The complicated convergence of these four characters is the heart-and-soul of Damnation Street. You see, for reasons best left unexplained at this point, the Shadowman has been pursuing Weiss for a long time. Now the Shadowman is pursuing Julie. And again for reasons best left unexplained at this point, Weiss is also pursuing Julie. So, in a deadly and fast-paced cat-and-mouse game, Julie Wyant - if that really is her name - leads the detective and the professional killer on a not-so-merry chase all over California and Nevada, and the dangerous trail ultimately takes everyone - including Jim Bishop and the occasional narrator (the author) - to the explosive and murderous climax at the House of Dreams, a brothel on Damnation Street in beautiful, downtown Union City, Nevada.

And so it goes in Damnation Street. This most recent Andrew Klavan novel is an intriguing tale of blackmail, secrecy, and murder in which the lives of families, friends, co-workers, enemies, and cold-blooded killers intersect in the most surprising ways.
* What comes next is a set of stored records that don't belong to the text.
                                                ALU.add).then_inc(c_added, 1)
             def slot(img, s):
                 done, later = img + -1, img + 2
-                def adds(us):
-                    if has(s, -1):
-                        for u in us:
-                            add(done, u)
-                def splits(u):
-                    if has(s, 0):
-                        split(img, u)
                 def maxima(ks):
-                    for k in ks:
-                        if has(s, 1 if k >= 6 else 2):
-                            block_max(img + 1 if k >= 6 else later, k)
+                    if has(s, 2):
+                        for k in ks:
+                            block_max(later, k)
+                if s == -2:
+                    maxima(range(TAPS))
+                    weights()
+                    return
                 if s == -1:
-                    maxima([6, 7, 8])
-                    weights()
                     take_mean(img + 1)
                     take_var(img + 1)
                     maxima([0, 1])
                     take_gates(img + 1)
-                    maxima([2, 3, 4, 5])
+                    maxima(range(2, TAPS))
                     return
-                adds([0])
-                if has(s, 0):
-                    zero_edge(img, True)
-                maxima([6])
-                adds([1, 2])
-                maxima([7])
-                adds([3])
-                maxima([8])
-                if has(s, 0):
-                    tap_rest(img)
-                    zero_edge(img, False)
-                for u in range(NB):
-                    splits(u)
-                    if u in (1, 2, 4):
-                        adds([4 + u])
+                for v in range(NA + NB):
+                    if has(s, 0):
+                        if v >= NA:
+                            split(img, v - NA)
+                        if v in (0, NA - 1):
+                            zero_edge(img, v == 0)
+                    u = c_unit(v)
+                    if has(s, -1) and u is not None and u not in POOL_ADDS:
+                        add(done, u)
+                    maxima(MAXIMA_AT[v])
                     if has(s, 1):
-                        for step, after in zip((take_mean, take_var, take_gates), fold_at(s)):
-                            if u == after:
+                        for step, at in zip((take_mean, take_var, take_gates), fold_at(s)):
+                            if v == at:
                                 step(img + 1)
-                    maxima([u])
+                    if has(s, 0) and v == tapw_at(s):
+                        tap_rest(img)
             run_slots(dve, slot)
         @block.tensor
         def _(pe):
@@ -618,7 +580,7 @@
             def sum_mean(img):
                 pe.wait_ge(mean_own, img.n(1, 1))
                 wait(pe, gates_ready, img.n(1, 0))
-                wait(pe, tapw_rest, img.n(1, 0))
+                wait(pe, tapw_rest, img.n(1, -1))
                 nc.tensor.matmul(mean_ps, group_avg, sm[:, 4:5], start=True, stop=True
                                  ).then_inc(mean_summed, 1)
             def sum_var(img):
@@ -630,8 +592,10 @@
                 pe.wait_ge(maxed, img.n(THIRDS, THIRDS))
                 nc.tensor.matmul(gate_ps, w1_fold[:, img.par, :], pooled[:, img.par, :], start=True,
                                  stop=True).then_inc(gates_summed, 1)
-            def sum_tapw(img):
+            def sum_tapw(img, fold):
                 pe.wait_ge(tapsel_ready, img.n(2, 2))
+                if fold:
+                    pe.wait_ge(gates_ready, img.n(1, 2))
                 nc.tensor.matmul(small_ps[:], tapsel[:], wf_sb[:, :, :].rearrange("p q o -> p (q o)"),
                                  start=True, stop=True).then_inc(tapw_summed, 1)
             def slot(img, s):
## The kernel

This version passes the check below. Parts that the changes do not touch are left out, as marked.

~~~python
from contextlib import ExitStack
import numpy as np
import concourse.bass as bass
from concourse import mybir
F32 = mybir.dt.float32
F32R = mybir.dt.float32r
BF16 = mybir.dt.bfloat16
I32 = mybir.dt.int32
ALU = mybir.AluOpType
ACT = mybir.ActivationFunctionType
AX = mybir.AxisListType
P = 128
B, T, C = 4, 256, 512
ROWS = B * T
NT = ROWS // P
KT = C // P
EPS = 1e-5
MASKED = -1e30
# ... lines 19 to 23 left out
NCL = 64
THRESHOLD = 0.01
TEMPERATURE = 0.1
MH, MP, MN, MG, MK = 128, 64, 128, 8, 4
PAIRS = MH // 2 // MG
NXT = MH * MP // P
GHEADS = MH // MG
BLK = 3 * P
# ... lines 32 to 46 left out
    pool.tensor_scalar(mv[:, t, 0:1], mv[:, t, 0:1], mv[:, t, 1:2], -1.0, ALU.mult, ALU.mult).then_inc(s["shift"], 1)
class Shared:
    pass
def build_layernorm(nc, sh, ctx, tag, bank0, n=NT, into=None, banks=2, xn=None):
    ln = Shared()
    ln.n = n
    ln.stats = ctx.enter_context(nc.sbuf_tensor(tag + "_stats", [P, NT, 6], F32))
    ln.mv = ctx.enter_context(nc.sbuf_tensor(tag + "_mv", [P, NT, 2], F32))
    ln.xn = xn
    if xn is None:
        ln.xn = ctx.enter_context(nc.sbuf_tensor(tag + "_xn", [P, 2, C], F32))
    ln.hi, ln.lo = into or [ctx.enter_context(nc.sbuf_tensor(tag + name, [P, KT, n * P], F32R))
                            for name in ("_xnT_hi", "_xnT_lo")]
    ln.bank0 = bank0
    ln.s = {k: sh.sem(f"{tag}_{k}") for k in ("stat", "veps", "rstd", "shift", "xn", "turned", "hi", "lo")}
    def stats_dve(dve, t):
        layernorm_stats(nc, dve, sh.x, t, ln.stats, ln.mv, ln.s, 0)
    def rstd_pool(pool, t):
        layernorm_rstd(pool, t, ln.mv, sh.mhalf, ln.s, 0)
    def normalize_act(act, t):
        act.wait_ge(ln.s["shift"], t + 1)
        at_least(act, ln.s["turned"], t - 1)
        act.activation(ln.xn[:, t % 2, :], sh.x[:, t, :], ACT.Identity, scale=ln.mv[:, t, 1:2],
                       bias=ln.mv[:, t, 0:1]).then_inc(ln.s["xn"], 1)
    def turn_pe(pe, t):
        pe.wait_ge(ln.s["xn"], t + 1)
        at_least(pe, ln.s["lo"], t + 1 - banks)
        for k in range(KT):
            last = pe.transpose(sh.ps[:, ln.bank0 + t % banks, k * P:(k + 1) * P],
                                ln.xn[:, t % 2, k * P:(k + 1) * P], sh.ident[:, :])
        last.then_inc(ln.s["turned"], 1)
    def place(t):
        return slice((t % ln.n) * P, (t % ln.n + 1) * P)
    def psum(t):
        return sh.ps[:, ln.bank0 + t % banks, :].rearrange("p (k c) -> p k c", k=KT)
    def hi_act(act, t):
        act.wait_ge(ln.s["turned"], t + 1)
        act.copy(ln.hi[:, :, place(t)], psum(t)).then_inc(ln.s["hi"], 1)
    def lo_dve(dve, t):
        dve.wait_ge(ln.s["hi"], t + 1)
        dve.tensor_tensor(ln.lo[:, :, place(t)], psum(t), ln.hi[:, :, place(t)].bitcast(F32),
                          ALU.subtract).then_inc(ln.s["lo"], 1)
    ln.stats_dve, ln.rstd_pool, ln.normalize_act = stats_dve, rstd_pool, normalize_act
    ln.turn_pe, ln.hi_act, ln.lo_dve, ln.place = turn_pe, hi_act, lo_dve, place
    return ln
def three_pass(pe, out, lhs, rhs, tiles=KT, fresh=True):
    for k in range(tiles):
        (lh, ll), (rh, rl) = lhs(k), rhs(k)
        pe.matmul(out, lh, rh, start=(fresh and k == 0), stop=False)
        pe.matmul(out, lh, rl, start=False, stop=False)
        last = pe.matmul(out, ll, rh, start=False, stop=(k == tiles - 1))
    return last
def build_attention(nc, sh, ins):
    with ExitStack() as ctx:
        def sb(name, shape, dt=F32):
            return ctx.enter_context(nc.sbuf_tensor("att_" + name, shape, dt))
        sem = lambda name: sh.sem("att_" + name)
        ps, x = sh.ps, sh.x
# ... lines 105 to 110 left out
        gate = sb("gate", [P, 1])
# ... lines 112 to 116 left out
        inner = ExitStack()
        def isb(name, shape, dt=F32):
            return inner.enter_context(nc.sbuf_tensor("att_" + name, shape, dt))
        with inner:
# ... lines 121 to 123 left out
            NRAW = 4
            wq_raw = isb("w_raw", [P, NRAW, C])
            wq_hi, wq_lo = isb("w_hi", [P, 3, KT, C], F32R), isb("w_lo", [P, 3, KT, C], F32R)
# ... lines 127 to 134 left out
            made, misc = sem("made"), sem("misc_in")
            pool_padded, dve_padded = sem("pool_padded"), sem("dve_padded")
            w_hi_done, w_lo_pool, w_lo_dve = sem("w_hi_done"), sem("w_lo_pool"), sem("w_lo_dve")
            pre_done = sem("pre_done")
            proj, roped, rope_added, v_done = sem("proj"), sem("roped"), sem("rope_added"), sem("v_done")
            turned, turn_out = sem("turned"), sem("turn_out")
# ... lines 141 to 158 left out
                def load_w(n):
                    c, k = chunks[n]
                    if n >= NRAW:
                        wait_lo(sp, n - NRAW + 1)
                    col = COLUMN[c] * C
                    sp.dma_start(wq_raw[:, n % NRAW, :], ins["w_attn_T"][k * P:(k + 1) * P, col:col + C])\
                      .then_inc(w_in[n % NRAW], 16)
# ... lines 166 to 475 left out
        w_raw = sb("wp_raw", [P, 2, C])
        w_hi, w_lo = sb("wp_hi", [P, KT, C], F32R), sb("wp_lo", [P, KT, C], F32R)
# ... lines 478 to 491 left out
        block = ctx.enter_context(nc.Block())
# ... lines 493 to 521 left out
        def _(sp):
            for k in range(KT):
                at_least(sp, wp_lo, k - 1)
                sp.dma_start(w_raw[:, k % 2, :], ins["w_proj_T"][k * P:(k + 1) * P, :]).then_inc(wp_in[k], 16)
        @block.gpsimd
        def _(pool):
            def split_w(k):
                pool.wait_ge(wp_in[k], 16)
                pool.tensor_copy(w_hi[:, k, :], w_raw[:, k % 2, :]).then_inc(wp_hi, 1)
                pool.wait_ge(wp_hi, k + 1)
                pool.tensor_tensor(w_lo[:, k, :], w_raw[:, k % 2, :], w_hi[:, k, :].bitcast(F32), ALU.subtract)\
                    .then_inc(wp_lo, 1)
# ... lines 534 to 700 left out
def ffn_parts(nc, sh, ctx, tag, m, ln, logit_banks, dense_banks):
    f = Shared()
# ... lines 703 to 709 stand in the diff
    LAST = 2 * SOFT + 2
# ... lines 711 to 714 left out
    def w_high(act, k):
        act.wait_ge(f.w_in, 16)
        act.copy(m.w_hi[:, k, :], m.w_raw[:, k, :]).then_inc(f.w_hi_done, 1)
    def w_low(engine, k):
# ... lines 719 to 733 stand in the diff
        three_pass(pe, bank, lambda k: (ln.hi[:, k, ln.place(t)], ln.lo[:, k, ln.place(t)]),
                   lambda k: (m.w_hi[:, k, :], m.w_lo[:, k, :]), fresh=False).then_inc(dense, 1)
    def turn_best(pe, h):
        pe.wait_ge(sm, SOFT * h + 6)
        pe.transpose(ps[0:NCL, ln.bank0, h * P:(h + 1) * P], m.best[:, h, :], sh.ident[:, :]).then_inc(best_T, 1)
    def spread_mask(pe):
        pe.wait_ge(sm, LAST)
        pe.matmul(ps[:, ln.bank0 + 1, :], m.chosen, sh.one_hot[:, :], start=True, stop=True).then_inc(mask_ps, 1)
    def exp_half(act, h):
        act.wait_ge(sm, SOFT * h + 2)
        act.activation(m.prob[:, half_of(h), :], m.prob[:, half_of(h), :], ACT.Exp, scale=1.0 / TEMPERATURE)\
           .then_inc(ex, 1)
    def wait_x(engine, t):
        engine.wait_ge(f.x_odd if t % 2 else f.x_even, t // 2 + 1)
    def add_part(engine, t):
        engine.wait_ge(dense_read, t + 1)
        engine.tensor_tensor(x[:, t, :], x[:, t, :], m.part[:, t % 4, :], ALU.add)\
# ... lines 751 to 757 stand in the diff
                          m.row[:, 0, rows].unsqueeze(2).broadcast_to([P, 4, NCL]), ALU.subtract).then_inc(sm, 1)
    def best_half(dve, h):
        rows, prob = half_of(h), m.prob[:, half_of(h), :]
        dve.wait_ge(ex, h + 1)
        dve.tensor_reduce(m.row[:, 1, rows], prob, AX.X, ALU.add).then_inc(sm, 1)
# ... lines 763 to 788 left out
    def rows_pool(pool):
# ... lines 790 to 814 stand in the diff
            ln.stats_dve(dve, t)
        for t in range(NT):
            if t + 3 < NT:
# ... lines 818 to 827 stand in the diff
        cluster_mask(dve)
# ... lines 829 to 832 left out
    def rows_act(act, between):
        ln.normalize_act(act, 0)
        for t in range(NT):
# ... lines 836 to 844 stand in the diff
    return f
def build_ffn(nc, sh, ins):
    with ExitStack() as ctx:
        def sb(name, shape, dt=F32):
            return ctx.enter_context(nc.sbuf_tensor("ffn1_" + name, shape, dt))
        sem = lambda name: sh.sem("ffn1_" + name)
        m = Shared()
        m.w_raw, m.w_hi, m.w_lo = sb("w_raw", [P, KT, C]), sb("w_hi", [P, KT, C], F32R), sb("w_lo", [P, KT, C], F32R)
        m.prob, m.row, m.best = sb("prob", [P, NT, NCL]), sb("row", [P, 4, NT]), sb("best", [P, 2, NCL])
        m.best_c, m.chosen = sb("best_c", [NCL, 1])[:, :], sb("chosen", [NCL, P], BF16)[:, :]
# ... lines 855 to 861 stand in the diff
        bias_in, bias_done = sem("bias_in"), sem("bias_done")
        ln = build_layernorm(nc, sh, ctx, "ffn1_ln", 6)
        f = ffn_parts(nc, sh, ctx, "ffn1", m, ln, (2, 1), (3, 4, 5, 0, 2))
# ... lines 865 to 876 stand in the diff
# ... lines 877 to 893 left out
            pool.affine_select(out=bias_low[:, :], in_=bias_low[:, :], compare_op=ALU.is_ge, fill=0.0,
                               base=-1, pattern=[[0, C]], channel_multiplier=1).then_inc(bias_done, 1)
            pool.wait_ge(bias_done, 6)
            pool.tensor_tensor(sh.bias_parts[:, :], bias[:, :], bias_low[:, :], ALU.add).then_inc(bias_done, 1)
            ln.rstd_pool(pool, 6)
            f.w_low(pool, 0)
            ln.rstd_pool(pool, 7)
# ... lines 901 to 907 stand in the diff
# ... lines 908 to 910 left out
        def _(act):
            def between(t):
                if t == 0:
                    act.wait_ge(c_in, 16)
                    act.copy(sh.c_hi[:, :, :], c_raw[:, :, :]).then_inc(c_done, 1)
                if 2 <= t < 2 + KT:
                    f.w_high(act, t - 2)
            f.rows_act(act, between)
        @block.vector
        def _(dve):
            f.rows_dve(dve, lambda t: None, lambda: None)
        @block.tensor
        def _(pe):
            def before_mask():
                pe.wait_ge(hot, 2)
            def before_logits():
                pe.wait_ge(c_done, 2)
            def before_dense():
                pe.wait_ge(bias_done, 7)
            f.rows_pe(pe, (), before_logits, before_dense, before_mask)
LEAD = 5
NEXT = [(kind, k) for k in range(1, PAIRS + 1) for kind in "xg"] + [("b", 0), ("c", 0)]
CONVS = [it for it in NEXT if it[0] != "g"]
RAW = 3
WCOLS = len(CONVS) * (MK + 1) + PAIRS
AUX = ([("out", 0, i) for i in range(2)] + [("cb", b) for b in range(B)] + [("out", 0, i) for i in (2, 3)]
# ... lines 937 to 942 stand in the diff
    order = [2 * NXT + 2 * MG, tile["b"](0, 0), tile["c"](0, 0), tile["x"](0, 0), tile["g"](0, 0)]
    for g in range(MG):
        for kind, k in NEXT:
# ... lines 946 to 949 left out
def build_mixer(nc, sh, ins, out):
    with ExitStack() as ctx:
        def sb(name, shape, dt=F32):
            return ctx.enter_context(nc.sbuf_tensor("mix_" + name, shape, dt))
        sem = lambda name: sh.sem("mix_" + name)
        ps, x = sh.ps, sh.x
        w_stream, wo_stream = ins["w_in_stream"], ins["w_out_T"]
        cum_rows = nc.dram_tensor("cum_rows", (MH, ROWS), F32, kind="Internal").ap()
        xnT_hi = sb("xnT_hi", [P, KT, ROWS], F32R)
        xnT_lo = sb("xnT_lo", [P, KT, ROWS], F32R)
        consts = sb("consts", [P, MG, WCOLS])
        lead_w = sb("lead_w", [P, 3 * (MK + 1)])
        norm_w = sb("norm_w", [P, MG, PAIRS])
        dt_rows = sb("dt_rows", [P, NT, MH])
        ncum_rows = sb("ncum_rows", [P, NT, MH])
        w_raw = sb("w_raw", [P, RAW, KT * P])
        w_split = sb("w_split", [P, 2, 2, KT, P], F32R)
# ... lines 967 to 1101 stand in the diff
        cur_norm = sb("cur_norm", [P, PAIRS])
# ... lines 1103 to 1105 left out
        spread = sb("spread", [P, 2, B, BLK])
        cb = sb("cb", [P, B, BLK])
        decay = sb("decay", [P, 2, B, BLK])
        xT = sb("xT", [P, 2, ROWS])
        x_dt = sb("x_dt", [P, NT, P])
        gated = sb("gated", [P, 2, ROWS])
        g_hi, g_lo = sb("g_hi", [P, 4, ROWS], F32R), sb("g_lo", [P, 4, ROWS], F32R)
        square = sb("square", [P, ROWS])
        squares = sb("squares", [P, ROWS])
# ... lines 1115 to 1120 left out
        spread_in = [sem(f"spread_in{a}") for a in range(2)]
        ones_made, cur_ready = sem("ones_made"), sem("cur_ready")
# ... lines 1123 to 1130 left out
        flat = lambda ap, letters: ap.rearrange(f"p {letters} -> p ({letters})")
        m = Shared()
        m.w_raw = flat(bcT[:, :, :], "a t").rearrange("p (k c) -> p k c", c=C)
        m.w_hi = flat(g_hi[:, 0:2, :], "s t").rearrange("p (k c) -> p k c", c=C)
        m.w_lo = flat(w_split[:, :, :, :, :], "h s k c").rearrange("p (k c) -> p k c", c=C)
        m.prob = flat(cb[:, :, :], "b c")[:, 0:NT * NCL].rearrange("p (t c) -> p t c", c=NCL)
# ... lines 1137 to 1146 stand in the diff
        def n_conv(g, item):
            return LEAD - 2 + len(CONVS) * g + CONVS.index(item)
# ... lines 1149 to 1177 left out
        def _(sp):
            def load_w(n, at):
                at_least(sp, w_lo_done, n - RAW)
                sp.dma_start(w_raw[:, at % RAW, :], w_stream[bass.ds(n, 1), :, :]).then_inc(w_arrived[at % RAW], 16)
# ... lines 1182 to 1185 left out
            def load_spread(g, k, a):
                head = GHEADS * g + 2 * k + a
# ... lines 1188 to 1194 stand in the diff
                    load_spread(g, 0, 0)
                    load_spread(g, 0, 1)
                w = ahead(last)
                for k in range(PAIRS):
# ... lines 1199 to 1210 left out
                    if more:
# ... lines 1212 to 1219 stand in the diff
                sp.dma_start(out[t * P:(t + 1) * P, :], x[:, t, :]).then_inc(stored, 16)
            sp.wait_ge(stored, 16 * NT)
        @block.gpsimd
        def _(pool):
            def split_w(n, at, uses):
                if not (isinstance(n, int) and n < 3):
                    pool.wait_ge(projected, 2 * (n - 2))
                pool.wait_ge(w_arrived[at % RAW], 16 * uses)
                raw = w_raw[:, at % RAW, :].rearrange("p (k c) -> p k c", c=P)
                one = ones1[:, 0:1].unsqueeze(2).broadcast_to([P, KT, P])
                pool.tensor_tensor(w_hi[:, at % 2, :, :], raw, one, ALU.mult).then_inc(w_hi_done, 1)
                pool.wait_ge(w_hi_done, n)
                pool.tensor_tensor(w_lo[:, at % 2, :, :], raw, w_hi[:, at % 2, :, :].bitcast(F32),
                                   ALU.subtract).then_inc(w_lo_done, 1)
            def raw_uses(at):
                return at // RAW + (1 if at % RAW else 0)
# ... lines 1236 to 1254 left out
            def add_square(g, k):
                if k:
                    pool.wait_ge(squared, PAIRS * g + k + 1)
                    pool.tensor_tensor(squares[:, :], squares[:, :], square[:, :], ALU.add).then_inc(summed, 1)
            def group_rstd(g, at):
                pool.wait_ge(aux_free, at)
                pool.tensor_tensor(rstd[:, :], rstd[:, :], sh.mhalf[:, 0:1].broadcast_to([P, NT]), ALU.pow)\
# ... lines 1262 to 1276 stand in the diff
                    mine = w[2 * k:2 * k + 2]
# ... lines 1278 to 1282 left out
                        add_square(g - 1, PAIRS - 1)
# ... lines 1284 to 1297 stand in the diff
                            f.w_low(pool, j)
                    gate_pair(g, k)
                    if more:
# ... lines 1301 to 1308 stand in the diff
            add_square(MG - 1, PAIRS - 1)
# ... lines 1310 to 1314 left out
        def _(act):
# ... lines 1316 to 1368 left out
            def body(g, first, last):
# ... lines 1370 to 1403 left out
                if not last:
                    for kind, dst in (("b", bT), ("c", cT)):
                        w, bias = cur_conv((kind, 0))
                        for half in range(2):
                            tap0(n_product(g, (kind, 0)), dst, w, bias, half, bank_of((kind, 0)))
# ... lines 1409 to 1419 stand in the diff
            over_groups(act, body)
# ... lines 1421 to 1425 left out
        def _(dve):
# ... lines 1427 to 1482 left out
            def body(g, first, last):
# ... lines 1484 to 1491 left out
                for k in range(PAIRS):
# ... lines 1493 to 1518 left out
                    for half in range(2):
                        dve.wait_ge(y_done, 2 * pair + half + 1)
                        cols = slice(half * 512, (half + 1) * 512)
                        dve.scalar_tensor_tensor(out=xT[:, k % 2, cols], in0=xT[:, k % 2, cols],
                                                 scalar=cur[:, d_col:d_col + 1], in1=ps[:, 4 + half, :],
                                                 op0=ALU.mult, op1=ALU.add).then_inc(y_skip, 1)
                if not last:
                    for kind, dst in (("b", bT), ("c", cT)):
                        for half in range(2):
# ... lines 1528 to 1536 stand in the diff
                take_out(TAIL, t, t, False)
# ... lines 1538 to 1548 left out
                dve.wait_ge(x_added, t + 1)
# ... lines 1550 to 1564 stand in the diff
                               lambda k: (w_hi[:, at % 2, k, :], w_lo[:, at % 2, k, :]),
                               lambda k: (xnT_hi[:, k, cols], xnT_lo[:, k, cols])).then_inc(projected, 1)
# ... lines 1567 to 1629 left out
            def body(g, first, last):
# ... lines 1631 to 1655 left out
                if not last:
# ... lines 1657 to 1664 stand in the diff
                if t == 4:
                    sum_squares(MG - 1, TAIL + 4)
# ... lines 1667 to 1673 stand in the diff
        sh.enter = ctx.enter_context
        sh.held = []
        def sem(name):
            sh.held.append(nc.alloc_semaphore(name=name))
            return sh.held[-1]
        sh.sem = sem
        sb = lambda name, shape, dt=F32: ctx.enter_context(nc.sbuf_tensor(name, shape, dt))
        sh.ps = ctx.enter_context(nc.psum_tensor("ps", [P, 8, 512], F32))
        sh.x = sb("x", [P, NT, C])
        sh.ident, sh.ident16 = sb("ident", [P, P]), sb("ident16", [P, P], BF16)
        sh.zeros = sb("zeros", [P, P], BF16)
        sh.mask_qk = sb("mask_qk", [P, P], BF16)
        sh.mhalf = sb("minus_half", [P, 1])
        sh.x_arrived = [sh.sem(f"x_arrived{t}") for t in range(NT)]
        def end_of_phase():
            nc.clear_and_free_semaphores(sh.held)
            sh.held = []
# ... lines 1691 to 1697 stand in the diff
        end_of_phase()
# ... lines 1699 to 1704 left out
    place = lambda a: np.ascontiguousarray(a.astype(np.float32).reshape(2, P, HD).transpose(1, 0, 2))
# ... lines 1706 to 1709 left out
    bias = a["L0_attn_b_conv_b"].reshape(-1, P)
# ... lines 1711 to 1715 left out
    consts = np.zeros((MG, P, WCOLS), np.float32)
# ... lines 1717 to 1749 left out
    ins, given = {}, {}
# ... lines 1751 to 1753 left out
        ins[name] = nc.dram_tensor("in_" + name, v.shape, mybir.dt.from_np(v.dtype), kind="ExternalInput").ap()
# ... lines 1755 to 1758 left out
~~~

By employing something like a meta-fiction fusion of third-person and first-person narration, which might be initially confusing to readers, the Edgar award winning author Klavan is successful in his technique of conflating fiction (which is actually a creative nonfiction rendering of Weiss's and Bishop's pulse-pounding adventures) and nonfiction (which is actually something like a memoir - with poetic license - in which Klavan recalls his experiences as a non-detective employee at a San Francisco agency). As elsewhere noted, the hardboiled Damnation Street features a 'gripping plot and engrossing characters' as well as 'darkness, light, horror, and humor,' which are 'all fused into a relentless tale of suspense.' I agree!